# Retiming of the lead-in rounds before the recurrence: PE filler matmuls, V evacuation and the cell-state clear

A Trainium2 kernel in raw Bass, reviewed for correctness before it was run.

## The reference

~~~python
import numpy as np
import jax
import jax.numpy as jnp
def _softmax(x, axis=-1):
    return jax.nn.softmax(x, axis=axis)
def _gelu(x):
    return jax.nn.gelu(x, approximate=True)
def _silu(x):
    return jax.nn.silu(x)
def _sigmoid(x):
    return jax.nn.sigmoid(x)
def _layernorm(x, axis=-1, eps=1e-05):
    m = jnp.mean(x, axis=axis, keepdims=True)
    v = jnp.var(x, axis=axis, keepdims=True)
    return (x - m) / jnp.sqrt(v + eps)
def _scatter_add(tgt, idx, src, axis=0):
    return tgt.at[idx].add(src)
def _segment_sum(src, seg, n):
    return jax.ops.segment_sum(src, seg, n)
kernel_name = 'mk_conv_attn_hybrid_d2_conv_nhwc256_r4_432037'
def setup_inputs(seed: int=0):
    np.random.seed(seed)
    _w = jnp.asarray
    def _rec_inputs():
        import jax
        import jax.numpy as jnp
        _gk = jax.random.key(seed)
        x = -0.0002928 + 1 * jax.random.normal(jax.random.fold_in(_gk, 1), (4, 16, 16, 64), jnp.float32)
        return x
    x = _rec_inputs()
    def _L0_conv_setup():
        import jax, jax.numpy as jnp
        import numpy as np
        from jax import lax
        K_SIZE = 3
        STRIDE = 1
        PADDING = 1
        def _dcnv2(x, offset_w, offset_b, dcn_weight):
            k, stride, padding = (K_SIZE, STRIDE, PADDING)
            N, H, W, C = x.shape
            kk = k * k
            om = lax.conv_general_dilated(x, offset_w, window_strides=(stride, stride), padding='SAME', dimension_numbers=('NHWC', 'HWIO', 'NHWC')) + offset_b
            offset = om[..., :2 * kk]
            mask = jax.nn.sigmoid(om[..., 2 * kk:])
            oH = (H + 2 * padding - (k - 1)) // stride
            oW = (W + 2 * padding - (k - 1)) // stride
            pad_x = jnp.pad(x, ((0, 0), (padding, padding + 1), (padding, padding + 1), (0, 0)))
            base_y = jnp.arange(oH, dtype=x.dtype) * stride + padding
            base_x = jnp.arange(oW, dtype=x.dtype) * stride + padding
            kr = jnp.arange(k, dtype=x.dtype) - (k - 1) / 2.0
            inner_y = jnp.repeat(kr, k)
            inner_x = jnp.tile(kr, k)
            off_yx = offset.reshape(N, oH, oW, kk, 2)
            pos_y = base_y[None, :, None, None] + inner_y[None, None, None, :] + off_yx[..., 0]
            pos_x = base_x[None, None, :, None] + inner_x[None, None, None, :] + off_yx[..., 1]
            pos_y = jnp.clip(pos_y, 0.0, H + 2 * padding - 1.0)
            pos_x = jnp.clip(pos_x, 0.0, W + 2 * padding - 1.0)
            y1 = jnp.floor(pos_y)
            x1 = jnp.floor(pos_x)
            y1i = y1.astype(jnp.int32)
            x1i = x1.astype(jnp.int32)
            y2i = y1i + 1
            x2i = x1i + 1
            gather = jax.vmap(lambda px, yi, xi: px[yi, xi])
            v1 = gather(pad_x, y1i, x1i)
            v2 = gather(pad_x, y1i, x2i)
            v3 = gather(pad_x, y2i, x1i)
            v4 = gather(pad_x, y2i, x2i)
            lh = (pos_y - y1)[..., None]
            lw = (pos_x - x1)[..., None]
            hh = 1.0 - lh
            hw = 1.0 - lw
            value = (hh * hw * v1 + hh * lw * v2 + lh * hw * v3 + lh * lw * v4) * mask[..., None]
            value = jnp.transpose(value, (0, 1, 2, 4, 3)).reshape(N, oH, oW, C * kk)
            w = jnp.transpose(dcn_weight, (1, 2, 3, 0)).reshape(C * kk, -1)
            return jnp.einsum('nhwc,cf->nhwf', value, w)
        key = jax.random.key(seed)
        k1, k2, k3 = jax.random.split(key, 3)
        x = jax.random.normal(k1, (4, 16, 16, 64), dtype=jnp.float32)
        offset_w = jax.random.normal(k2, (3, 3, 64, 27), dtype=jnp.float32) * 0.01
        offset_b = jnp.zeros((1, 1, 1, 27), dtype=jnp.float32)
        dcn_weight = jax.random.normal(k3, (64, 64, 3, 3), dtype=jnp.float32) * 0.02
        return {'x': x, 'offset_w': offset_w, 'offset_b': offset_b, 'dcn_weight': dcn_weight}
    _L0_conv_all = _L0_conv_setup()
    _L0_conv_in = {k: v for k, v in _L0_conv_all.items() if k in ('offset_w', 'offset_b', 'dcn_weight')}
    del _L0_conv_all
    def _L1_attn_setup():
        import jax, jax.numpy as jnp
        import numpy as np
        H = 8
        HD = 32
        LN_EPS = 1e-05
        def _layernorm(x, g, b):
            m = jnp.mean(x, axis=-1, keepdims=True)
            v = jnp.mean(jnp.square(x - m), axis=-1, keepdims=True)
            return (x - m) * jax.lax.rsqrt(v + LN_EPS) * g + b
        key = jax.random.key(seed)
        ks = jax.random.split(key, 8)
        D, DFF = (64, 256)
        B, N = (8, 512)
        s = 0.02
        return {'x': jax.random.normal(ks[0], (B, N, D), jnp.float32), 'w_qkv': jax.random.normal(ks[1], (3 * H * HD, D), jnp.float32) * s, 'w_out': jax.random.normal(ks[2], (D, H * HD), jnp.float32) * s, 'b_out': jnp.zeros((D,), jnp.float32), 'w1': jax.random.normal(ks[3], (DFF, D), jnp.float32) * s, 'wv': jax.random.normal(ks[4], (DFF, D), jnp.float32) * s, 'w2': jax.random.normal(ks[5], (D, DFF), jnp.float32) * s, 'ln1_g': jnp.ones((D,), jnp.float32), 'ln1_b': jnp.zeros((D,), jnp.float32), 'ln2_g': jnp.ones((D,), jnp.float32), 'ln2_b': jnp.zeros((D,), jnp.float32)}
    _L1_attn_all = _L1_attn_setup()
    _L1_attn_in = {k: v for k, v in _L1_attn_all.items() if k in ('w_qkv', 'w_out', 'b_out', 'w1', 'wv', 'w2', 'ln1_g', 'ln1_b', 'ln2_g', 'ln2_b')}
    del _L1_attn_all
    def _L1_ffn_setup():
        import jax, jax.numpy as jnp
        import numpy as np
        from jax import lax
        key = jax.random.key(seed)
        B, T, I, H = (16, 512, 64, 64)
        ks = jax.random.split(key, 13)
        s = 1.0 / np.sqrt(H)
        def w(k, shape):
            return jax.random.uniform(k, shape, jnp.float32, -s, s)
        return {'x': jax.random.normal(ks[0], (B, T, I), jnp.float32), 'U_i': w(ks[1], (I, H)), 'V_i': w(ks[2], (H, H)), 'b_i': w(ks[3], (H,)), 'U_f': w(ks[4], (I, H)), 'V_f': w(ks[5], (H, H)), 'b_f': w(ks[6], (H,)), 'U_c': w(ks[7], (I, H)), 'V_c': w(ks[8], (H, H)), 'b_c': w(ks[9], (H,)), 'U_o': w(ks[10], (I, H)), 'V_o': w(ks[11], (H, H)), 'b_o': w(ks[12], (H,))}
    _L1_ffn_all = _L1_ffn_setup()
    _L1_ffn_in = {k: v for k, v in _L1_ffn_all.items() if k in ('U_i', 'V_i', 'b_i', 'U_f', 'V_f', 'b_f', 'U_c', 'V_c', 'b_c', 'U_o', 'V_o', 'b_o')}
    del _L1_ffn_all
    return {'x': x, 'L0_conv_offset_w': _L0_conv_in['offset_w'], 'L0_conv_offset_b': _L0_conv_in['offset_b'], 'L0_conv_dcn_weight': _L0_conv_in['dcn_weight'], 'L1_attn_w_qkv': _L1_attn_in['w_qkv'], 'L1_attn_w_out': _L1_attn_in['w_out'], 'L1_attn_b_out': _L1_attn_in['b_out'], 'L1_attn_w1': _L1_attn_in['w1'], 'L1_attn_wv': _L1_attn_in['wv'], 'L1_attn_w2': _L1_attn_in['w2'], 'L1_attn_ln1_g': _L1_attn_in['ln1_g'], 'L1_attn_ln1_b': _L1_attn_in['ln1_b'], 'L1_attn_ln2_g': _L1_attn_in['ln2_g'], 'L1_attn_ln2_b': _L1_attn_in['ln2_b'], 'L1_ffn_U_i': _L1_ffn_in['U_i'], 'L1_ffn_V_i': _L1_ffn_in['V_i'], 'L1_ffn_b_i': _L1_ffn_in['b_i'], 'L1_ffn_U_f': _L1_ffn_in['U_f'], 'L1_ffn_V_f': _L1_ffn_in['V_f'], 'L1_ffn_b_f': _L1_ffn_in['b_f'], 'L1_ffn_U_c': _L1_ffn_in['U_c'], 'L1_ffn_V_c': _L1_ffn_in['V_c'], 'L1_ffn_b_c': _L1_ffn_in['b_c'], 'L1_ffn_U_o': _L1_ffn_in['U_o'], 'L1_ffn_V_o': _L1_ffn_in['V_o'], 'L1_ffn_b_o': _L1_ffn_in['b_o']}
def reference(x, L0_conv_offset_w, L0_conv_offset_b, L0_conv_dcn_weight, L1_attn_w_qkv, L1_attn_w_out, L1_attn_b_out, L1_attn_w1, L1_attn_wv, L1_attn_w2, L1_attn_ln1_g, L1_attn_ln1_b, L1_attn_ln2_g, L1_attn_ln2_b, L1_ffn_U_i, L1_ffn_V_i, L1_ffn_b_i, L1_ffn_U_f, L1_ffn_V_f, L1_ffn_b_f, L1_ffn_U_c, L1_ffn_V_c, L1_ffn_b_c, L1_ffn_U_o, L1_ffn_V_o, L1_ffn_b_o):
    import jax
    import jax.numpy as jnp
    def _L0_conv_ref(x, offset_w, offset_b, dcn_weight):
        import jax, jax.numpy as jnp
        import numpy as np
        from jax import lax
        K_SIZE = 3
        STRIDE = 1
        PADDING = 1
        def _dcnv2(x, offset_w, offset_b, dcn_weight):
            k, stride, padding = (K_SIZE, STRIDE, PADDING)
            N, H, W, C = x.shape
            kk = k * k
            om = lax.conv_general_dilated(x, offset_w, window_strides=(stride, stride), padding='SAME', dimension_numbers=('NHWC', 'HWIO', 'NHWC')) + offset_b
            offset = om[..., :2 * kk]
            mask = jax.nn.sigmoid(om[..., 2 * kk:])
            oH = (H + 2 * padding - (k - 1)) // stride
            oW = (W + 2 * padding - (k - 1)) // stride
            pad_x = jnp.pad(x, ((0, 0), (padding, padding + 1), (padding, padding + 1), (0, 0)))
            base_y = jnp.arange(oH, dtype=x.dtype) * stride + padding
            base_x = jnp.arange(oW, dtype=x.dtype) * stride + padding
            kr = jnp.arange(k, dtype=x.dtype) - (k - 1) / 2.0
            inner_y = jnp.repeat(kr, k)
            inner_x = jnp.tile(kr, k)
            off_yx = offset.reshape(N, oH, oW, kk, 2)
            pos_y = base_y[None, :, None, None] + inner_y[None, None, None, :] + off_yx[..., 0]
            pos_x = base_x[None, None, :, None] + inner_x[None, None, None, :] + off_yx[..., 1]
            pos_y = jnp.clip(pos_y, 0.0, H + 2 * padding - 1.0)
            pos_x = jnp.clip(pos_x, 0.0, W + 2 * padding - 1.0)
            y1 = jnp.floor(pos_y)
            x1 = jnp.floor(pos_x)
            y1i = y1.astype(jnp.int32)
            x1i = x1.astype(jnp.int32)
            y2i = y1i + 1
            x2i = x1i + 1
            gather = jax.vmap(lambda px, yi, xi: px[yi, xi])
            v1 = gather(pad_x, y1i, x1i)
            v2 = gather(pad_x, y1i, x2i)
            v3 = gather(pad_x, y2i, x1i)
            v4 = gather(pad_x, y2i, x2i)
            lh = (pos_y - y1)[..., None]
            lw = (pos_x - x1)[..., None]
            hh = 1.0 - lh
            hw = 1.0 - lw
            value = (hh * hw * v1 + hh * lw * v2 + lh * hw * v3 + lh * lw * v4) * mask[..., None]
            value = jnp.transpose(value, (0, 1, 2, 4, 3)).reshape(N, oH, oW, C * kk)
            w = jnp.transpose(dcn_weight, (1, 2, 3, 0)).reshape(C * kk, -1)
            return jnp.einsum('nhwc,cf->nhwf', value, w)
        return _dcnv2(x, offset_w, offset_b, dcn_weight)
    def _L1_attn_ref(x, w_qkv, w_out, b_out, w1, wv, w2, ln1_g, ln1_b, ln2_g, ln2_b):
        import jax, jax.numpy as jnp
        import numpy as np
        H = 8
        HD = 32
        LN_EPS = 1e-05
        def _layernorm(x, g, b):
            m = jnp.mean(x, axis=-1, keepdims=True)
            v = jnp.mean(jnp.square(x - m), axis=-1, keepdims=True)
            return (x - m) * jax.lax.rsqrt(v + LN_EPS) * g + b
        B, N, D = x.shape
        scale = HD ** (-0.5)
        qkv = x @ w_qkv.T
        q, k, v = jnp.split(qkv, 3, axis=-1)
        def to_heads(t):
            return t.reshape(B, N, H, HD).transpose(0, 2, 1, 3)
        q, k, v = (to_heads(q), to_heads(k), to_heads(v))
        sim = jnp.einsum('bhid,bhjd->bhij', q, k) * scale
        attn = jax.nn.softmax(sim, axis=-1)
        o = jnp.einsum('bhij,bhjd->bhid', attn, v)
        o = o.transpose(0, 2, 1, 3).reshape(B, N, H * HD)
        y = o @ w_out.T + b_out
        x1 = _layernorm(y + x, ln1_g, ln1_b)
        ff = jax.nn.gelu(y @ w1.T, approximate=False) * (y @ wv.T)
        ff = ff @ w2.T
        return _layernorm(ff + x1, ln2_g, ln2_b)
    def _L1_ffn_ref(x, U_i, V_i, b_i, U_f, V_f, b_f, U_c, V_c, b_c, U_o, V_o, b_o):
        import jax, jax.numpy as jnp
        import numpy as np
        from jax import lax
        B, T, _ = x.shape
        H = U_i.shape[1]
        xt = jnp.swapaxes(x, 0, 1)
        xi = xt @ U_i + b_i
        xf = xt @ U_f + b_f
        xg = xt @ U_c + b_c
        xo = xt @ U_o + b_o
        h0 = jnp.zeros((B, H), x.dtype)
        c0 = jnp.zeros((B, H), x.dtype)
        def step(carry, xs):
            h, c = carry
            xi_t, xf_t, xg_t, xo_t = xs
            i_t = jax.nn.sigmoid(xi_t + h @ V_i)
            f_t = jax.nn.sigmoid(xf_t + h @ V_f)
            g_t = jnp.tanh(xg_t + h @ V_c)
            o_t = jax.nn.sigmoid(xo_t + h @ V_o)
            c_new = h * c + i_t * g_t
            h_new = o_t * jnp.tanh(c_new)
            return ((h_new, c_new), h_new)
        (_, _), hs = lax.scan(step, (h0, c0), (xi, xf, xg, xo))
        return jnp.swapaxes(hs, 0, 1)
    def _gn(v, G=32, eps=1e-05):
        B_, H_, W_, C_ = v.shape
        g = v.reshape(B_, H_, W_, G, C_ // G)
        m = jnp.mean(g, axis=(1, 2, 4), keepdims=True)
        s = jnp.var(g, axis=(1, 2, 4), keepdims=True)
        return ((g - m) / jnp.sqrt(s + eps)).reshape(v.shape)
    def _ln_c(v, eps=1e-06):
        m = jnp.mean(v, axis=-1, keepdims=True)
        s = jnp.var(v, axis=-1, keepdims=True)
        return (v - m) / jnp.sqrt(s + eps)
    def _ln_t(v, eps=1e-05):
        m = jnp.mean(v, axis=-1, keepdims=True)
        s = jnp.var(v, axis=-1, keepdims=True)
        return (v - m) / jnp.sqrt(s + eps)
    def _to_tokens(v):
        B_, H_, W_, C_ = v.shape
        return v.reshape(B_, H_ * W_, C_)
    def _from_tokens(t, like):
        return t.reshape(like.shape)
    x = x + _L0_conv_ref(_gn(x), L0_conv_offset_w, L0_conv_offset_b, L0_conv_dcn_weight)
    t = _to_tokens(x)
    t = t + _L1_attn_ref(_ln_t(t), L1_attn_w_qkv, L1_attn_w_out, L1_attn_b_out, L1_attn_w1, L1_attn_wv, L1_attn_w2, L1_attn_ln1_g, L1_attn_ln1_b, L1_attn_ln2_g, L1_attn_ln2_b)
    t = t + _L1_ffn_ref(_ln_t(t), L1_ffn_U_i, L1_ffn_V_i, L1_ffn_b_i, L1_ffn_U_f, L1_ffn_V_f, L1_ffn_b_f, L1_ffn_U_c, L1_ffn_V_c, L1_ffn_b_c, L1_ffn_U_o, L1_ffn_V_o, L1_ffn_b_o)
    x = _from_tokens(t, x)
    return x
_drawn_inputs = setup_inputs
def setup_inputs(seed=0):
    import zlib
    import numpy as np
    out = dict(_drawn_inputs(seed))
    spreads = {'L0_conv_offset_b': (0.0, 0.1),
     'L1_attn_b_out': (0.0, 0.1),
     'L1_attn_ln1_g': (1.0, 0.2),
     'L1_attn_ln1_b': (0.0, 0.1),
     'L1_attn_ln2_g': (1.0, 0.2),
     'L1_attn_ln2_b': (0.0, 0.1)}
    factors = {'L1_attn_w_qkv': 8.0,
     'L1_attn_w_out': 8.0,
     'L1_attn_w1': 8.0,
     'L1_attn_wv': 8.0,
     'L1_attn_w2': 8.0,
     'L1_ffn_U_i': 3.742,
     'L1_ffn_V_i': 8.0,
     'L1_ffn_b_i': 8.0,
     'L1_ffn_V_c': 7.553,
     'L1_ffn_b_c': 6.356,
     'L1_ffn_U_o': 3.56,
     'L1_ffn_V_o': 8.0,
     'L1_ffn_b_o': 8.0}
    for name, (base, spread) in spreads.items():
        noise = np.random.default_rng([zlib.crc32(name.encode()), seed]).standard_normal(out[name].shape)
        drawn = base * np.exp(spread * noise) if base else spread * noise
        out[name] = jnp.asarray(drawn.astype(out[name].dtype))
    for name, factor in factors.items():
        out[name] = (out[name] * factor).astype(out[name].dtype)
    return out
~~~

■ **Assignment**
Every line holding the word "seed" should be copied out of the material.

■ **Answer for this exercise**
def setup_inputs(seed: int=0):
    np.random.seed(seed)
        _gk = jax.random.key(seed)
        key = jax.random.key(seed)
        key = jax.random.key(seed)
        key = jax.random.key(seed)
def setup_inputs(seed=0):
    out = dict(_drawn_inputs(seed))
        noise = np.random.default_rng([zlib.crc32(name.encode()), seed]).standard_normal(out[name].shape)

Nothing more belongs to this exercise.